Liccardo also triumphed at the city’s financial situation — a drastic change from when he took office in 2015 when the city was “licking its wounds” from the Great Recession, rising retirement costs and the pension battles.
While San Jose is still working to restore services — many impacted by pandemic-related budget cuts — the mayor highlighted the recent “promising results” including opening libraries for the first time on Sundays in 16 low-income neighborhoods, repaving or resealing 303 miles of streets and launching a free junk pickup program.
Liccardo said that wouldn’t be possible without the city getting its “financial house in order.” For the first time in two decades, San Jose’s budget office is projecting a modest surplus for the next five years.
In the wake of a gun violence epidemic that rocked San Jose last year when a Santa Clara Valley Transportation Authority worker killed nine at the light rail yard before turning the gun on himself, the city has marked reducing gun violence a priority.

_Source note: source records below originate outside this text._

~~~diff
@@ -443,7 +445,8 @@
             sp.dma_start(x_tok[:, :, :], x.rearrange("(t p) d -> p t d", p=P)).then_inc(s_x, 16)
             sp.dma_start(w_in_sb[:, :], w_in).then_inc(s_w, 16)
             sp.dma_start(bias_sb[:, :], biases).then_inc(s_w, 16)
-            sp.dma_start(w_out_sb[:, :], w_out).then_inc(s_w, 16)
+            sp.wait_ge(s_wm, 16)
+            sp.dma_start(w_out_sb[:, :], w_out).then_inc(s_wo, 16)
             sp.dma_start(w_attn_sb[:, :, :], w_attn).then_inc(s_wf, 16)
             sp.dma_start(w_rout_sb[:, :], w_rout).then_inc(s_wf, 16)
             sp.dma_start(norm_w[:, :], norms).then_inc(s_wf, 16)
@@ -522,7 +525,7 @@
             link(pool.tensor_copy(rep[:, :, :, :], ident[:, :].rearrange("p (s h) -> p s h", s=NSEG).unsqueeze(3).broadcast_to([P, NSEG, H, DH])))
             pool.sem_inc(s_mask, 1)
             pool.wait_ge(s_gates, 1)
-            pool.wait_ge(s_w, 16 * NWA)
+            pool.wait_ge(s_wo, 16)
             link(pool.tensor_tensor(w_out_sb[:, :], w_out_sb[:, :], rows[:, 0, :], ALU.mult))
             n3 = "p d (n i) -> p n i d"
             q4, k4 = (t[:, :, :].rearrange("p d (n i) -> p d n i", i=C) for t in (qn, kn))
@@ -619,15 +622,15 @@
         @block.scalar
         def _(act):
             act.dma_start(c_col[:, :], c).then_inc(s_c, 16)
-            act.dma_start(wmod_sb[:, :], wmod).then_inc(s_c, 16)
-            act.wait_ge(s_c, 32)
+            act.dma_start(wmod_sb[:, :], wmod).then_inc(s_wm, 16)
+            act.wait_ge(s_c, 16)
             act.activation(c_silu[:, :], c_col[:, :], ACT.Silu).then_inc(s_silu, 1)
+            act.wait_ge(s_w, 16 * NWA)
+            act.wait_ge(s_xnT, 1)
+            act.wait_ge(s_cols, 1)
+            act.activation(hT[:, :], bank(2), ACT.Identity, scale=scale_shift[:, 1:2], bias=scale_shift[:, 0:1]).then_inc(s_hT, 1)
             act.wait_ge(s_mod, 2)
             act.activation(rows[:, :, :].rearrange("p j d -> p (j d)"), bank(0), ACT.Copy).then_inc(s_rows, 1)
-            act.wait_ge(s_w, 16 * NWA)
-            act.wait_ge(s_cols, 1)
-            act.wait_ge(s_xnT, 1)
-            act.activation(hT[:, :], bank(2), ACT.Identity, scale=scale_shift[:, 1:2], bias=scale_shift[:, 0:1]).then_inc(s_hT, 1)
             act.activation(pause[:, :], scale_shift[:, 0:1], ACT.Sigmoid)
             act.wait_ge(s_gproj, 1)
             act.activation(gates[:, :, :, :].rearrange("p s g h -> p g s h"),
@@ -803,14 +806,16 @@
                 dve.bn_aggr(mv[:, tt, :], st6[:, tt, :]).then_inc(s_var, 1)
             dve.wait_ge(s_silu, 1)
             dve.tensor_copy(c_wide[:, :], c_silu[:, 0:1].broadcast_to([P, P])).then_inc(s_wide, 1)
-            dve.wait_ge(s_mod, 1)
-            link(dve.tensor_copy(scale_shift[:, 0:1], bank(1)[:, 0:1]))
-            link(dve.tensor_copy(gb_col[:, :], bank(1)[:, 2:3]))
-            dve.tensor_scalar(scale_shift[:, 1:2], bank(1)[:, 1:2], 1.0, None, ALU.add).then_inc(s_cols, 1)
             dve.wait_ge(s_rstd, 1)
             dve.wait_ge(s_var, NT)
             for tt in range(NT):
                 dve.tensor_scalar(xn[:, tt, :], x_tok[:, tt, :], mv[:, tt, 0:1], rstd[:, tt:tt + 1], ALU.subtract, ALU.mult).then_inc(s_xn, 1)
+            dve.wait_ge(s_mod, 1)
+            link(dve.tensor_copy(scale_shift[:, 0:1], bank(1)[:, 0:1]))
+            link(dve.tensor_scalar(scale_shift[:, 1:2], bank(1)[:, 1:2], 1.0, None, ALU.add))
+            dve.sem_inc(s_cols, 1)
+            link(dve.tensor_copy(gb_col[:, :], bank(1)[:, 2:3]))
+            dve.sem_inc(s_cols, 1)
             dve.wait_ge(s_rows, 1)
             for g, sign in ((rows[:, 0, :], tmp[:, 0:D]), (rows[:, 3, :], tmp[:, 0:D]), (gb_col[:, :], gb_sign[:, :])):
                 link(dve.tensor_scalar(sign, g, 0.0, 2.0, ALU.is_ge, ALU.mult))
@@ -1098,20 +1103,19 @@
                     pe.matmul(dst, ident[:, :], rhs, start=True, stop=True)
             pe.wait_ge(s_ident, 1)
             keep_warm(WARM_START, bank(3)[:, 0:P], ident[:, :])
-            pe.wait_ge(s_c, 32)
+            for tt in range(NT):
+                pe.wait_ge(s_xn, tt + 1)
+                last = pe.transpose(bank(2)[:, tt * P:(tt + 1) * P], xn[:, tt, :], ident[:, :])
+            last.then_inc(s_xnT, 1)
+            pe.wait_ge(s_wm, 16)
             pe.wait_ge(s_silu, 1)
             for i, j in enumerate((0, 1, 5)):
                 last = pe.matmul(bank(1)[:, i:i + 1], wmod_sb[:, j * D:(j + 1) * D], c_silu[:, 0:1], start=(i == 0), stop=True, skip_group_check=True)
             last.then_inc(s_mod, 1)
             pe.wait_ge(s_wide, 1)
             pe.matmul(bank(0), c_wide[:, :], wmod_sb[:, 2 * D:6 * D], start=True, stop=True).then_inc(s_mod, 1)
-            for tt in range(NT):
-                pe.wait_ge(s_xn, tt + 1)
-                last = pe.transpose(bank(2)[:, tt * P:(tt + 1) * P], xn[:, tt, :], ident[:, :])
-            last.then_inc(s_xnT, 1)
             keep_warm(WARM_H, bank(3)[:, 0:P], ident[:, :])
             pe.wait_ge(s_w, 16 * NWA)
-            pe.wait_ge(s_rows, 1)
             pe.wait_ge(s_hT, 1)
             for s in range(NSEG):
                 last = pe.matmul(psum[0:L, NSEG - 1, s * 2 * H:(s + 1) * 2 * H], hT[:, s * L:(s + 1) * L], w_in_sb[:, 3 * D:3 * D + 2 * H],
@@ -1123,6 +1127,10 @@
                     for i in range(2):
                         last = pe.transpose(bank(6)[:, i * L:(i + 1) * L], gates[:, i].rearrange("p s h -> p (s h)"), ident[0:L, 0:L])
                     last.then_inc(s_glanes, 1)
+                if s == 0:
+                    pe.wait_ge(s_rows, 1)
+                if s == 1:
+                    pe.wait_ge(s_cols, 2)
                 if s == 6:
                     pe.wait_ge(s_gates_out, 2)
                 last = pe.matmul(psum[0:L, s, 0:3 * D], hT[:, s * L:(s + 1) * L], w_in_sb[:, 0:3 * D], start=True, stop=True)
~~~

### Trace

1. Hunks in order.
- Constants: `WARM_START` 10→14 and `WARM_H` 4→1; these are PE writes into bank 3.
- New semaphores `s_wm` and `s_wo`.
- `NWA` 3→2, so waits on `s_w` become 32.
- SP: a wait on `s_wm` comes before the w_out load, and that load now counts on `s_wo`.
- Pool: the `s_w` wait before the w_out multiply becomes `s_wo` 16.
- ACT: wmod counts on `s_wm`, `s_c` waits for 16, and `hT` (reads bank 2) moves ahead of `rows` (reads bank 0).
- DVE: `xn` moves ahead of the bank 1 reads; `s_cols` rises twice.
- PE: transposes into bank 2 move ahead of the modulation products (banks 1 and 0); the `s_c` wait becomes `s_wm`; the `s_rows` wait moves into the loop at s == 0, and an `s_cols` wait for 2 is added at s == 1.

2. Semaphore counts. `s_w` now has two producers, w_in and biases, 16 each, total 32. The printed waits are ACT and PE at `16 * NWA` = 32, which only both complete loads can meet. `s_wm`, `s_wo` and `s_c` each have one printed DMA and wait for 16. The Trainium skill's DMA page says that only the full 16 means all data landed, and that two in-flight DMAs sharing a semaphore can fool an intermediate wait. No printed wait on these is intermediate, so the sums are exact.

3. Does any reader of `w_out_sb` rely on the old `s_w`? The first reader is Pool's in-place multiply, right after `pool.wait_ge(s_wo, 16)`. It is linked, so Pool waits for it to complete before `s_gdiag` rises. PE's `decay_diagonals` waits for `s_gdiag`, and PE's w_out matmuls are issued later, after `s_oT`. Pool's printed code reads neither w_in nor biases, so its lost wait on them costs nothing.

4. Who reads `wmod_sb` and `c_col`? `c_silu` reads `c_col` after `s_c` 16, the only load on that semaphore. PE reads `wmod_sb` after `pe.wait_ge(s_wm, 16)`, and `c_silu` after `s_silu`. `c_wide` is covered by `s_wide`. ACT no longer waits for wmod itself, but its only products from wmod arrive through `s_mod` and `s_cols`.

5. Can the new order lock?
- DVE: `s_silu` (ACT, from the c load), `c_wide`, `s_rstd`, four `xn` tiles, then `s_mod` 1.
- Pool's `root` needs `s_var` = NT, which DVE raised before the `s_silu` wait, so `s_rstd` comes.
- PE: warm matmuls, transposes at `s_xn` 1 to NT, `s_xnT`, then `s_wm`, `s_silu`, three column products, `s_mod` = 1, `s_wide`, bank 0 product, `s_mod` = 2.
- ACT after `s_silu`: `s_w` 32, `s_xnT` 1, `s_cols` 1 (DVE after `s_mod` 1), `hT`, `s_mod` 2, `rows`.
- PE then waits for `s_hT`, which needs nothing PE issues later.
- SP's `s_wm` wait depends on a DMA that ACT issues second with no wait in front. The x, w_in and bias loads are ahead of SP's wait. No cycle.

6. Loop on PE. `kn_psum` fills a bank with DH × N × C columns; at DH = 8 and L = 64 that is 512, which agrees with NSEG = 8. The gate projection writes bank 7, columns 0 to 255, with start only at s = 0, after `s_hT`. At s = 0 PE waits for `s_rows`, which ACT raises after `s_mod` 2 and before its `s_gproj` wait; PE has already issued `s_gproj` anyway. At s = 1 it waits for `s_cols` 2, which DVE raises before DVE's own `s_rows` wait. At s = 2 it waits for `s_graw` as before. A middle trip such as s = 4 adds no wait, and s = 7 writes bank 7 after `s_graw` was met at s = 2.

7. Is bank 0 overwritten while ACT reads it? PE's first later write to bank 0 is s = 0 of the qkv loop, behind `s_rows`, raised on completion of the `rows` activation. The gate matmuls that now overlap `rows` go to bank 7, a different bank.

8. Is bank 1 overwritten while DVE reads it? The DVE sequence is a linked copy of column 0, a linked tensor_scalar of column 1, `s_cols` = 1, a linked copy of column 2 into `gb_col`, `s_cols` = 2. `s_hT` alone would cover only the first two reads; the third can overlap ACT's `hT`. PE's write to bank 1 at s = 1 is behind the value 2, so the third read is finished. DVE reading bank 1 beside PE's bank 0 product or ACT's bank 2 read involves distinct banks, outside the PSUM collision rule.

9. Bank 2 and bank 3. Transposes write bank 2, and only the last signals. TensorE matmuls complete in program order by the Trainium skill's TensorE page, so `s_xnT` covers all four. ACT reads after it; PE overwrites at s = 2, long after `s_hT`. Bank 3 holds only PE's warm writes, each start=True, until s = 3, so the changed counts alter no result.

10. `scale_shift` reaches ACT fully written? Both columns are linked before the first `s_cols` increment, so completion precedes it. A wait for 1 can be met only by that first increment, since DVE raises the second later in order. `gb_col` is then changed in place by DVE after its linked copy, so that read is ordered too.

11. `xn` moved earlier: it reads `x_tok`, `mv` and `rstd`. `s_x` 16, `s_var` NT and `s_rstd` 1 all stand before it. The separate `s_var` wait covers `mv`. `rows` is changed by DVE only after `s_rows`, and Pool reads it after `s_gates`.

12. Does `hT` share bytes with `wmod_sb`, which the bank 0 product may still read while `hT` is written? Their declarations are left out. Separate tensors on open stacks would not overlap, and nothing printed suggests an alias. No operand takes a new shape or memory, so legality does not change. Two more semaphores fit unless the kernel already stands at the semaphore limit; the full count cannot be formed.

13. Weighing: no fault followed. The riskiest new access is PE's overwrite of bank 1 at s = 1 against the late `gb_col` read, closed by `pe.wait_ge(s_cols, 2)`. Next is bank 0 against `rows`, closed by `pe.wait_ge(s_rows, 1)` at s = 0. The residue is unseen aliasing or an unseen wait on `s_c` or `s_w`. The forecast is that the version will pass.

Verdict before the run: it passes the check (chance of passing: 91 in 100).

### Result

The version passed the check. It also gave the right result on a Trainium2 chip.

On Thursday, he applauded San Jose’s leadership in the area as the city has recently banned the possession of ghost guns, required stores to video-record transactions and instituted a first-in-the-nation mandate that will require gun owners to purchase liability insurance.

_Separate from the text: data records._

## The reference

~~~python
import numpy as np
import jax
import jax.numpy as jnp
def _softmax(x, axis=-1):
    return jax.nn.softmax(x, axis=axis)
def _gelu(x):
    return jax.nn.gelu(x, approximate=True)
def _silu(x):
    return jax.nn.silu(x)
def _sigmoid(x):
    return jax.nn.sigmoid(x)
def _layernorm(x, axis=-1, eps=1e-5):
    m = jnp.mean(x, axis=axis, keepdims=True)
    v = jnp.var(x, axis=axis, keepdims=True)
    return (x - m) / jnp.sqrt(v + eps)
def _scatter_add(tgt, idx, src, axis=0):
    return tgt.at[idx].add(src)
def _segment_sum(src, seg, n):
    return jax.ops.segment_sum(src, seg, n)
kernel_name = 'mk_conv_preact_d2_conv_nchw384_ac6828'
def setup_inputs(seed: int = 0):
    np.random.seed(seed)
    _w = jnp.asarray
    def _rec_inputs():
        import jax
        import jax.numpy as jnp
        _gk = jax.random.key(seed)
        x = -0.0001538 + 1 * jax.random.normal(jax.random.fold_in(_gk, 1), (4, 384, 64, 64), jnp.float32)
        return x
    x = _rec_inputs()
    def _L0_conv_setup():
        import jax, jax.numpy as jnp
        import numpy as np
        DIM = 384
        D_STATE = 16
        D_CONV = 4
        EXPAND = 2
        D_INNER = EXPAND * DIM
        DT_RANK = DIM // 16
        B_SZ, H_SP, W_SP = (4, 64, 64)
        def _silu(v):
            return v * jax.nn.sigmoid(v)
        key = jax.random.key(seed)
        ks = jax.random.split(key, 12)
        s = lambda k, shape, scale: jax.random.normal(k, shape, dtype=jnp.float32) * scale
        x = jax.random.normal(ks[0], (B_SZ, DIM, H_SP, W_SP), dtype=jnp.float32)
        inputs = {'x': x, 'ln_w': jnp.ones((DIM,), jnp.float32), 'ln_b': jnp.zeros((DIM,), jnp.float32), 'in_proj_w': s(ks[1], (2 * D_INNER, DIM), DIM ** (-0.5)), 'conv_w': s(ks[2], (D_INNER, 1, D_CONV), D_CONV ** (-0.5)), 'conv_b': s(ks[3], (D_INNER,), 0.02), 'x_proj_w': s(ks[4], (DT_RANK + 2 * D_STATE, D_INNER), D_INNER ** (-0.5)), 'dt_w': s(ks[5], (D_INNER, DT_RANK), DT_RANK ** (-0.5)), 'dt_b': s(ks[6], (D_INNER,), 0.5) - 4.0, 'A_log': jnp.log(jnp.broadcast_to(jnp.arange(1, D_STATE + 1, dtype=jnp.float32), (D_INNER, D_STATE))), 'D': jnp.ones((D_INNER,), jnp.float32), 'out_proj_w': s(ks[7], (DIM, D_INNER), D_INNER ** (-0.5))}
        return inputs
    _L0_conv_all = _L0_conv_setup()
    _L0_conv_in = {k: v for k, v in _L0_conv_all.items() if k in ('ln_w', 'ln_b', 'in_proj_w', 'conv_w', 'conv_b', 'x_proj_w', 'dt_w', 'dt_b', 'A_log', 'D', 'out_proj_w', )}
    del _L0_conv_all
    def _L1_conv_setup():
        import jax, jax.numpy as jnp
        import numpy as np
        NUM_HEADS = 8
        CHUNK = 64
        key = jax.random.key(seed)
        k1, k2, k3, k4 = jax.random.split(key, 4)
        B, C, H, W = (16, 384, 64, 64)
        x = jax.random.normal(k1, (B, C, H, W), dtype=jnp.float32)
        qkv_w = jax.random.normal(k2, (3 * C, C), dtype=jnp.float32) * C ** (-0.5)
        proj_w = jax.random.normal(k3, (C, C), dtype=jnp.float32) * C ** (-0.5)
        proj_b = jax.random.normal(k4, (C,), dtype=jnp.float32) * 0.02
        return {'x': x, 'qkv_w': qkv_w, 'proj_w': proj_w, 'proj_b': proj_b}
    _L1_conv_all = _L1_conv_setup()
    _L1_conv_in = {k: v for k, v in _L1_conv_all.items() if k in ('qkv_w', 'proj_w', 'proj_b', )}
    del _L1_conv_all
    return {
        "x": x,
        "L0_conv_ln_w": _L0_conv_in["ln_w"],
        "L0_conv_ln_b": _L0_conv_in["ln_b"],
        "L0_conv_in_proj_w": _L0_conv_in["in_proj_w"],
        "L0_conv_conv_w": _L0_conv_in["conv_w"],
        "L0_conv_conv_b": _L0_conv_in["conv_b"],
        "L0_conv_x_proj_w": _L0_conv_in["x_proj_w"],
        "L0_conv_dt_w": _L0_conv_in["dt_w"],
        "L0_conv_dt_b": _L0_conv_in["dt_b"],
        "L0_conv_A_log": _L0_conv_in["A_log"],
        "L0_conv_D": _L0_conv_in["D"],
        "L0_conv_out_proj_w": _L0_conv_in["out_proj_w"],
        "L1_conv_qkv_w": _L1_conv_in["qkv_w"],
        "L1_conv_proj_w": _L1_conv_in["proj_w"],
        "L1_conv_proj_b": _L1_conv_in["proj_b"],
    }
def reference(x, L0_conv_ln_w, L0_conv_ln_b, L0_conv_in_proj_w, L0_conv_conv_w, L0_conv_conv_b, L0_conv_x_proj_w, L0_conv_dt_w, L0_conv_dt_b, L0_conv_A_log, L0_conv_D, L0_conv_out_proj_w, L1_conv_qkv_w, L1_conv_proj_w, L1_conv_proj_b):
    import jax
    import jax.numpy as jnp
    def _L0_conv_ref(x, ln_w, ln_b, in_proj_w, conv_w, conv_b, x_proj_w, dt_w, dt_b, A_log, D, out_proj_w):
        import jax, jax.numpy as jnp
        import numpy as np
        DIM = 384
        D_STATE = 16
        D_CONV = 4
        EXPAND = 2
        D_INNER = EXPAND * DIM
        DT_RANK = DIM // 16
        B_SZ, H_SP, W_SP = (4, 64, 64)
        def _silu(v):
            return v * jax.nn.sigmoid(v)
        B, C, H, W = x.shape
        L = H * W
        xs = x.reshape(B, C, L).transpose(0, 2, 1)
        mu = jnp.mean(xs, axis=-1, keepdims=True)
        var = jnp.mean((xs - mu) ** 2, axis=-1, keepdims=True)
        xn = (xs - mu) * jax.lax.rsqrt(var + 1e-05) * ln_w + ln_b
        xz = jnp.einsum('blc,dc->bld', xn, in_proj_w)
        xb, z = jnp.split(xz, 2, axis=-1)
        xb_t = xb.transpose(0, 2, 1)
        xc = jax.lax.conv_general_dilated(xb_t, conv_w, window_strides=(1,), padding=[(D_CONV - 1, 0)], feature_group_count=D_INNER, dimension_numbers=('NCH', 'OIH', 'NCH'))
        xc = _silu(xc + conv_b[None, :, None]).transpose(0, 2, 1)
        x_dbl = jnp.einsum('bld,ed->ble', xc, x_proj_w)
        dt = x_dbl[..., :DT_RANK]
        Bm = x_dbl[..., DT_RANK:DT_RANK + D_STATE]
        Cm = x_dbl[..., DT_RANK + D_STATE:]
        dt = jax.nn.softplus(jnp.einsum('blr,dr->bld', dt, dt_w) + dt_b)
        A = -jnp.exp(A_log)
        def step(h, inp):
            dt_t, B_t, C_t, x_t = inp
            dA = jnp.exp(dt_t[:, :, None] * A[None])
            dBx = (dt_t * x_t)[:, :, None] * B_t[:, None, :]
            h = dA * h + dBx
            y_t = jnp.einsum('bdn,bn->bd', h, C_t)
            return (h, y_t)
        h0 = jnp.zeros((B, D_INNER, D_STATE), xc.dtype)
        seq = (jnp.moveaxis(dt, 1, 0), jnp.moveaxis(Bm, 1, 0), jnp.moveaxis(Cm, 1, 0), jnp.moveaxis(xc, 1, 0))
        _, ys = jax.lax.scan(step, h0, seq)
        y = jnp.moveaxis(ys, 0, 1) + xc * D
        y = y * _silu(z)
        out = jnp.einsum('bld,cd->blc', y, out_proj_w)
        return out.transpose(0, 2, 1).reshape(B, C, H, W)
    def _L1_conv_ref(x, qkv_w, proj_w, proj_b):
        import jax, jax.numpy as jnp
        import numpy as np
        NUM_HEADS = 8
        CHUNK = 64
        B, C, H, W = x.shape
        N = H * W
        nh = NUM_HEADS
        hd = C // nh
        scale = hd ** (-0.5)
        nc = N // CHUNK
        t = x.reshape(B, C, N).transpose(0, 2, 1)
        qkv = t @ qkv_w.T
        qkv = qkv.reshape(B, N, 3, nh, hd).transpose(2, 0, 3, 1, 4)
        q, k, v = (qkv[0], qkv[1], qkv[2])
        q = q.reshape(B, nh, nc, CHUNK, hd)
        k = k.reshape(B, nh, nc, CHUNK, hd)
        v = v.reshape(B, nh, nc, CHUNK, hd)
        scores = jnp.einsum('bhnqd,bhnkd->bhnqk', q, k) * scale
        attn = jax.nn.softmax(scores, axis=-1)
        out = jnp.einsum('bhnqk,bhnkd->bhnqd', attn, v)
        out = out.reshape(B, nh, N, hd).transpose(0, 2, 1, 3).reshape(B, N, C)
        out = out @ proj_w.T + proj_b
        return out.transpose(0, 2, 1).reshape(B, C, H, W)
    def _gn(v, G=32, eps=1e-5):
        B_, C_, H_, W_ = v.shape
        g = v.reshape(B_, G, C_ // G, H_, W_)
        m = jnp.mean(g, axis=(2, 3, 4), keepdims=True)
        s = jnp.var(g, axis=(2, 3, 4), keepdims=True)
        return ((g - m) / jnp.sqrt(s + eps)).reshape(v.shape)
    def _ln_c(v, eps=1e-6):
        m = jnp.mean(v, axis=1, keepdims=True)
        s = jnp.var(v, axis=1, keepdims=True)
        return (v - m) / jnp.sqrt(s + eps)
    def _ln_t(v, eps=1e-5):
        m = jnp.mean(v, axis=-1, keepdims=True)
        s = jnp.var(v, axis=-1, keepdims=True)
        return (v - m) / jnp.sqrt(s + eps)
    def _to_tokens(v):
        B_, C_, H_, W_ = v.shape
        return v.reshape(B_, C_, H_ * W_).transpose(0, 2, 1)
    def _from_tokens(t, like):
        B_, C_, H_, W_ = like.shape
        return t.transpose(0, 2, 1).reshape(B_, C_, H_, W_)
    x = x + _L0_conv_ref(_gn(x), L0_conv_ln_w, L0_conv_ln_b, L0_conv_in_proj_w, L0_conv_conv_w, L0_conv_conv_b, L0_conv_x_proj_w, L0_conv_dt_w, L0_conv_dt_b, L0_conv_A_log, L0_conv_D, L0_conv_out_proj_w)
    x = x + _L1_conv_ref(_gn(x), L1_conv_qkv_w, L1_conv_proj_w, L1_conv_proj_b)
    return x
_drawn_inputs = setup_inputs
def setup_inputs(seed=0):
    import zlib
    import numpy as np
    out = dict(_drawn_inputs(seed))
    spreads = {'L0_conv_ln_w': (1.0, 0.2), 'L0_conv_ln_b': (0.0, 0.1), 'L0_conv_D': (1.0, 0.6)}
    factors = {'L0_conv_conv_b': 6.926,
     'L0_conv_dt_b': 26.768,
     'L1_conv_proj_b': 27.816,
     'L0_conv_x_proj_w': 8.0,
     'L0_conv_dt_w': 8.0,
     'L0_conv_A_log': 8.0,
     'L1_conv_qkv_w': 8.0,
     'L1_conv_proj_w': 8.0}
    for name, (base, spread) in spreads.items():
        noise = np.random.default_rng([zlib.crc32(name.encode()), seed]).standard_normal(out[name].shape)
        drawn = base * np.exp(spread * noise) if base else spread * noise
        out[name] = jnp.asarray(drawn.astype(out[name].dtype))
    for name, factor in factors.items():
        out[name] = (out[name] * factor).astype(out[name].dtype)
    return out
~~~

“We have inspired other cities, and even the California legislature, to propose similar legislation,” Liccardo said. “We’ve also inspired a few groups to sue us. But with the successful advocacy of Tamara Prevost and City Attorney Nora Frimann, we will continue to fight to protect the lives of our kids in court, in City Hall, and in our neighborhoods.”
The evening was hosted by legendary Bay Area radio duo Lissa Kreisler and Sam Van Zandt, who reunited publicly for the first time since their KBAY-FM morning show went off the air in 2016.
Van Zandt brought a few items along to help Liccardo in his future employment after he terms out this year including hair spray, self tanner and hair gel, which Kreisler remarked “looks good on Gavin Newsom.”
Several community members were also honored Thursday evening, including Reymundo Espinoza, the CEO of Gardner Health, who received the 2022 mayor’s community champion award.
As for Liccardo’s dirty Chevy Volt, he told the Mercury News that he plans on washing his car after he leaves office — unless it rains.